Hey, Thai and Chinese are different although China’s Szechuan district spiciness is a rub off, by and large common ingredients are mostly rice and noodles. Thai rice paper stuffed rolls are superlative but the Vietnamese ones are better! I am mostly biased Thai though because most of the stir-fry pastes are freshly made and don’t come out of bottles…made of green herbs basil and coriander leaves everywhere, the sharper galangal ginger and common ginger as we know it, kafir limes, lemon grass, groundnuts, candlenuts, sesame seeds ivory and ebony…dark sesame seeds oil is a favourite cold pressed oil, very flavorful. Health-conscious because most dishes are not cooked to death.
Yes, I would say Thai cuisine is one of the lighter-hearted cuisines of South-East Asia and one should invest one’s health in it. Join up Chef Poonam Bindra’s online classes if you wish for get a good Thai cookbook…one of these days I’m returning to books! Funny or not funny, one time I couldn’t sleep without a book in hand, now I can’t sleep without my smart phone in hand! It’s real dumb stupidity.
OKAY, a recipe to inspire you on your journey to exploring Thai cuisine…
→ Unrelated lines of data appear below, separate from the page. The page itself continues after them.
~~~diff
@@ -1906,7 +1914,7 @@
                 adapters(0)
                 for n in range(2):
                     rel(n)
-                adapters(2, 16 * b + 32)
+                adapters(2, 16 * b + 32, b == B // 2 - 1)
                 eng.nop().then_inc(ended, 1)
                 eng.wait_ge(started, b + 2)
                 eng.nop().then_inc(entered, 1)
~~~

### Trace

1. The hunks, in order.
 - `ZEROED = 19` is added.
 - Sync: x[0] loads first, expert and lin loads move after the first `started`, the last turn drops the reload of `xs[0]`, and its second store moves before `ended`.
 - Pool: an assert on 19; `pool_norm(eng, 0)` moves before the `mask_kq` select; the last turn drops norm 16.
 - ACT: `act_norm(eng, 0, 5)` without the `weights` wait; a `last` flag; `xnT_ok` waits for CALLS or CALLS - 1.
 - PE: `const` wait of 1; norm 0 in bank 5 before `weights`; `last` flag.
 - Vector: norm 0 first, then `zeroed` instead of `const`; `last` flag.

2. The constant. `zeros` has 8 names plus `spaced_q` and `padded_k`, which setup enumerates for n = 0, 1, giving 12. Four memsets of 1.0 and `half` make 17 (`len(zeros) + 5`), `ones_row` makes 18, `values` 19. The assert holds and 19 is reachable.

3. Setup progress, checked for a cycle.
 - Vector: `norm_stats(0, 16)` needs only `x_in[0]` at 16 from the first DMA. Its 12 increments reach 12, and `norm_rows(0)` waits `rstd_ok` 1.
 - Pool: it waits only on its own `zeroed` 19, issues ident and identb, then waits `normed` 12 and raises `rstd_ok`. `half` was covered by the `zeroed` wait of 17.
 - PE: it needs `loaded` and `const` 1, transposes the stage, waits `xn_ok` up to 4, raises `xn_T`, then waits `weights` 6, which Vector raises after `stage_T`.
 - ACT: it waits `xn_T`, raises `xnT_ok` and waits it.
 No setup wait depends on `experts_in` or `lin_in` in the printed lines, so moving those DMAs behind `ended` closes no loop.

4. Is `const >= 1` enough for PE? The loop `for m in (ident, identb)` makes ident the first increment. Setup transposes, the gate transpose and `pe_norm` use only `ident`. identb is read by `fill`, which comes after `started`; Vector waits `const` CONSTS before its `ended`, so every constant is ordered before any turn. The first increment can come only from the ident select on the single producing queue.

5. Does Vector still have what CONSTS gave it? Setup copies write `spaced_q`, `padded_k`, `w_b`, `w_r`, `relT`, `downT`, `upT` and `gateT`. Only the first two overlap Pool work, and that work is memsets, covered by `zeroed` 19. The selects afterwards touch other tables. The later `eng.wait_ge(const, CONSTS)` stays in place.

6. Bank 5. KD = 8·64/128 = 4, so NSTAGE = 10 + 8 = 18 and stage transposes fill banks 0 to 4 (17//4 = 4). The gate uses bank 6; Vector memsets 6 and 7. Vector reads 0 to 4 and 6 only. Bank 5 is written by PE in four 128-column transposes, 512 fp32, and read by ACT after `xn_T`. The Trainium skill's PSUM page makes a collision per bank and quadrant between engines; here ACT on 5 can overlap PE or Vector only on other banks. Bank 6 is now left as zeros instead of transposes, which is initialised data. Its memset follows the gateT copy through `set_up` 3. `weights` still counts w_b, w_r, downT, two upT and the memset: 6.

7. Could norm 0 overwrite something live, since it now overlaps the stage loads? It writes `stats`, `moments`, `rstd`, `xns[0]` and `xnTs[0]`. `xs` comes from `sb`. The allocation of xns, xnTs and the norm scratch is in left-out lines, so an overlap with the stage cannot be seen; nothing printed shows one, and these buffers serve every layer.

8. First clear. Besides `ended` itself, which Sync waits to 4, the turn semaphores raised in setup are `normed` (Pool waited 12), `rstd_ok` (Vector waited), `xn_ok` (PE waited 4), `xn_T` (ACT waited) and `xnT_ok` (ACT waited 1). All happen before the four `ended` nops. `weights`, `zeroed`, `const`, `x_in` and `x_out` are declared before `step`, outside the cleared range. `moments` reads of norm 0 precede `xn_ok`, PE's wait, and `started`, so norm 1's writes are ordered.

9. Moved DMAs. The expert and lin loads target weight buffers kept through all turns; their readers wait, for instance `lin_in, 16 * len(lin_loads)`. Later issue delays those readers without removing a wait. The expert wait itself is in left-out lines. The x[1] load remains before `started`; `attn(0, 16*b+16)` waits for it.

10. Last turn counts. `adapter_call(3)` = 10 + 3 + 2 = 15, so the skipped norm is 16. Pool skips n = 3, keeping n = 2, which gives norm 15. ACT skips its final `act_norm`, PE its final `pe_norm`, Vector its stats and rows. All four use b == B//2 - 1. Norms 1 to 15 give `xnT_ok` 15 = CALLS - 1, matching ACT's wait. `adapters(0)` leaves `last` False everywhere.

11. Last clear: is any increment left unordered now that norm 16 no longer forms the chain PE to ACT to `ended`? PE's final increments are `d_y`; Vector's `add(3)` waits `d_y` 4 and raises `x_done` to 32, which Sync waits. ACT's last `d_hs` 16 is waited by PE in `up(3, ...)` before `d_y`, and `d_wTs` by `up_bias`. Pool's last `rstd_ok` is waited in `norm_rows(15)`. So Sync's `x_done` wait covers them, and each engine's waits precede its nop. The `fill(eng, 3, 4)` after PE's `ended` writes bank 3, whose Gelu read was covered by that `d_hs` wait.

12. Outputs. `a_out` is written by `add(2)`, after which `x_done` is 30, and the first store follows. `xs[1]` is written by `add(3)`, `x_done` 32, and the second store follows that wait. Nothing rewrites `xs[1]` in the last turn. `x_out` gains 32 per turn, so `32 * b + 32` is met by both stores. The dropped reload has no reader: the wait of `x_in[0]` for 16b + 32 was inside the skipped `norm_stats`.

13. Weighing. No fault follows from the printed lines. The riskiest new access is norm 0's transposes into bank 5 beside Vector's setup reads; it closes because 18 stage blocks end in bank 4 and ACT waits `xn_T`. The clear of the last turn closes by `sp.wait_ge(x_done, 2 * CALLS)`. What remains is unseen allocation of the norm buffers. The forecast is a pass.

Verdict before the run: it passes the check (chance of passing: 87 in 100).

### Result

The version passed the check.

Green Papaya Salad (Som Tum)

Green Papaya Salad (Som Tum)
(For weight loss! This is a fresh green julienned papaya tossed in herbs, lime juice, soy sauce and aromatic spices. Traditionally this Som Tam salad or relish is pounded with a mortar and pestle which is more fun!) TAKE 1 small green papaya; 1 medium clove garlic, minced; 1 small red chilli pepper (or bird chilli if you can find it), finely chopped; 1 tbs soy sauce (can use fish sauce too); 2 tbs vegetable oil; 3 tbs freshly squeezed lime juice; 2 tbs brown sugar; 5 large green beans (optional); 1 cup cherry tomatoes, halved; 2 cups bean sprouts (moong sprouts); quarter cup chopped Thai or Italian basil for garnish; half cup roasted peanuts or cashew for garnish; half tsp granulated sugar, optional; 3 medium spring onions or scallions, thinly sliced lengthwise; NOW peel and grate green papaya using larger grater. In a small food chopper or processor add garlic, chilli pepper, soy sauce, oil, lime juice, brown sugar and process till liquid turns reddish from chilli, set this dressing aside. Alternatively you may also pound garlic and chilli in into paste with mortar and pestle. Transfer to small bowl adding soy sauce, oil, lime juice and brown sugar, whisk together to combine. Green beans may be sliced thin and bruised or pounded lightly before adding in. Put shredded papaya, cherry tomatoes, bean sprouts in salad bowl. Add most of the basil leaving some for garnish. Add chilli dressing, beans and toss. Add most peanuts, leaving some for garnish. Test for taste and adjust flavour if you want it more salty or spicy and if too sour you may sprinkle a little white sugar over your salad and toss again. Sugar will melt. Garnish with spring onions/scallions and rest of basil leaves and peanuts. Serve with sticky rice like they do in Thailand. Enjoy. Note: Instead sugar try some jaggery powder.